It’s a rocket launcher, apparently. “Easy” was one of the selling points, because its main competition was Yamaha DX series synths which were equally easy to play but were unfamiliar and could be difficult and awkward to program. I owned a DX100 for a while, but never wore a helmet or leather gloves while playing:

Rewind 3 years to Korg, with one of the last budget analog synths before the digital revolution (and the computer invasion and eventual analog resurgence). They played it slightly less goofy but it’s still extremely 80s. One of the bass players in my high school jazz band had one, and the riffs I played on it were, sad to say, not far from what’s here. But once again, not being in tune with synth fashions, I wasn’t wearing yellow leg warmers.

interim

Between projects. I haven’t felt quite like jumping into the next album’s recordings, just doing some experimentation for the moment. Reading some depressing books while my spouse is on a weekend trip probably was a poor choice. But the books are done and she’s returning tomorrow.

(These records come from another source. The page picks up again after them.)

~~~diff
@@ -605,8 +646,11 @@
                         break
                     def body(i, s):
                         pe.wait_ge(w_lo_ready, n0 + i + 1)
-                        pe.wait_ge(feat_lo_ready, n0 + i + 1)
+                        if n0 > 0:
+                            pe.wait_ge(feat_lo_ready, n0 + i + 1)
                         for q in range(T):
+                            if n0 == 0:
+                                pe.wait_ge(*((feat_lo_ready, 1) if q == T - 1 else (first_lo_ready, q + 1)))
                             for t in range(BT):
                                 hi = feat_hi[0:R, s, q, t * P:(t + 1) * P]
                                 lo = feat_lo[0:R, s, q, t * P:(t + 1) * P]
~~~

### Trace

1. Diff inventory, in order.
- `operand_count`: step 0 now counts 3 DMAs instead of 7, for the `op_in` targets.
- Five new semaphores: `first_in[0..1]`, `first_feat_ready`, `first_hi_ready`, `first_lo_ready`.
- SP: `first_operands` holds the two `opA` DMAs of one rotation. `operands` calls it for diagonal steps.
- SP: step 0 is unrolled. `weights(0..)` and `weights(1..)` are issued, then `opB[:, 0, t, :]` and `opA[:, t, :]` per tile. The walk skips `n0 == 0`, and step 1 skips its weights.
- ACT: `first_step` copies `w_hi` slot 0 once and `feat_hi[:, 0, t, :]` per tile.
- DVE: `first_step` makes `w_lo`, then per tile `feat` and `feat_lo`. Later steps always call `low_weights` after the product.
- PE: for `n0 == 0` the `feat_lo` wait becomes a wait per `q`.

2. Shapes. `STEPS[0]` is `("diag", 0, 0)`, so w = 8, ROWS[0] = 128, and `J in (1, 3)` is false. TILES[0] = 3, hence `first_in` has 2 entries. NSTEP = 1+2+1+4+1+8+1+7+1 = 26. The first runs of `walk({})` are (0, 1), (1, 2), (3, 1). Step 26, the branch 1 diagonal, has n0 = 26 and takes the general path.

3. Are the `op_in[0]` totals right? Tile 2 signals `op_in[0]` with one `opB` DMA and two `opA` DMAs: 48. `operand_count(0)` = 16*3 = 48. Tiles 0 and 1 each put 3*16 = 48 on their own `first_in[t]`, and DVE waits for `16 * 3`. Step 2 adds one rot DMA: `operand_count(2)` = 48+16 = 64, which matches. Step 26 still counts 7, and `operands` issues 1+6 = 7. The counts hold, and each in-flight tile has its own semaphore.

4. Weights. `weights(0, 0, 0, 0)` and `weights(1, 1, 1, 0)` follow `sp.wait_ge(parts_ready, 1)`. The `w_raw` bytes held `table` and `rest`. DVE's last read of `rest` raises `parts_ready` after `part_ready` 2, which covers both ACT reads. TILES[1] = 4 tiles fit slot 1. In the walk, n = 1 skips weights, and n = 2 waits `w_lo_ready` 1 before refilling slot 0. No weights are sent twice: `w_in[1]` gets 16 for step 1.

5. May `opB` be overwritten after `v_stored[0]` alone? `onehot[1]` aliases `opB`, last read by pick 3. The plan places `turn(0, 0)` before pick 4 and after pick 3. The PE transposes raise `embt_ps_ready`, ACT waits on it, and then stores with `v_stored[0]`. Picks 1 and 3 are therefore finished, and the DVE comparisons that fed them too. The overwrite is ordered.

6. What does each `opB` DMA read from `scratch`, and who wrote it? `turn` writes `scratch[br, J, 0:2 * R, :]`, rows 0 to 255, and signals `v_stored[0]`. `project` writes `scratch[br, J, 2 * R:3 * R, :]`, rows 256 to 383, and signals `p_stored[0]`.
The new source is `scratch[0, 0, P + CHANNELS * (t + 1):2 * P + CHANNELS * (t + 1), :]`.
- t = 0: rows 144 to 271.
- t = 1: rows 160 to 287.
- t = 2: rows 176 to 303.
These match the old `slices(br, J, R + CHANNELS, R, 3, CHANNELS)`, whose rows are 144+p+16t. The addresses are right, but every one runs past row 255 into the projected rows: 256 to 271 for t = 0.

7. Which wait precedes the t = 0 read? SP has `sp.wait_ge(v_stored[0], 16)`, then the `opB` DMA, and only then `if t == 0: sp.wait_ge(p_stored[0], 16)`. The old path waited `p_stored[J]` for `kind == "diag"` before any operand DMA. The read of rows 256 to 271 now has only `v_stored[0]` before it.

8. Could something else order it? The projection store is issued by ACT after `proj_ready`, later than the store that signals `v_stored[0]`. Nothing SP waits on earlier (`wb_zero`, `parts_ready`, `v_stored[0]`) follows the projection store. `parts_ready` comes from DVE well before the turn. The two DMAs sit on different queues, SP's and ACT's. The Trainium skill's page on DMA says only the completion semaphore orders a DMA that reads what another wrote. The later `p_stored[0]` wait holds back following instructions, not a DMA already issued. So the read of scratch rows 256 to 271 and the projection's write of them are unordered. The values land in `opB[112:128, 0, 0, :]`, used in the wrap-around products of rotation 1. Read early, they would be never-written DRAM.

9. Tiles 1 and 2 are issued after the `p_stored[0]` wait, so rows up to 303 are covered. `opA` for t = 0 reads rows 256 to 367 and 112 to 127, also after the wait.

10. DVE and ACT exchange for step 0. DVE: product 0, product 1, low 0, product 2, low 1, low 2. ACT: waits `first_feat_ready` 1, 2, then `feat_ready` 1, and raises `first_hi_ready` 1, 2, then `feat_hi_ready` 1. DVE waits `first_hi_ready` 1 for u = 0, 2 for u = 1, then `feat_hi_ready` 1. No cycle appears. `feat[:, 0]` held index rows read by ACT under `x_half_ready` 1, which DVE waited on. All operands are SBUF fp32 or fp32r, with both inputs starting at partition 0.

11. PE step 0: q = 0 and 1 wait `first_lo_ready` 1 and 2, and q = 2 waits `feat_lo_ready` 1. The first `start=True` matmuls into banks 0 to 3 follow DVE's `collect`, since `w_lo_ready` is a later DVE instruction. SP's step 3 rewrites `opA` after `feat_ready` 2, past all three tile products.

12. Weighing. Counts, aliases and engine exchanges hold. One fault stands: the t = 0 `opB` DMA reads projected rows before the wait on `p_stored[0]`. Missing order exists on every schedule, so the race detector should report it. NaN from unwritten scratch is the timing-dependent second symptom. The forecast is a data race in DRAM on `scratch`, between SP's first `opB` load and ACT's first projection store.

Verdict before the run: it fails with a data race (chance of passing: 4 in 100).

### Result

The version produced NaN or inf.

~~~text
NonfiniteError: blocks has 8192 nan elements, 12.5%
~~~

I may have chosen cables for the AA.1 poorly; they’re awfully short. But since I’m not actually using the physical controls on Particle I can probably turn it on its back, so they may still reach. The AA.1 should also arrive tomorrow.

I’ve ordered a Happy Nerding FM Aid from Schneidersladen — sort of the unofficial home store of Eurorack, and the only store in the world that claimed to have them in stock. But I haven’t heard from them yet about shipping, so I hope that was actually true… anyway, their prices without VAT are often low enough that, even with international shipping, they beat some American prices anyway. I had FM Aid a couple of years ago and it was cool, but let go of it when I acquired my first Hertz Donut mk2, thinking I wouldn’t need it anymore. With increased understanding of FM, PM and waveshaping and no “real” wavefolder to work with, I want one again. Some of my experiments in Bitwig Grid with sine shaping have told me that the HD mk2, with this sine shaping method of PM, can sound remarkably like old-school Yamaha OPL FM… which is one reason I like the Akemie’s Castle.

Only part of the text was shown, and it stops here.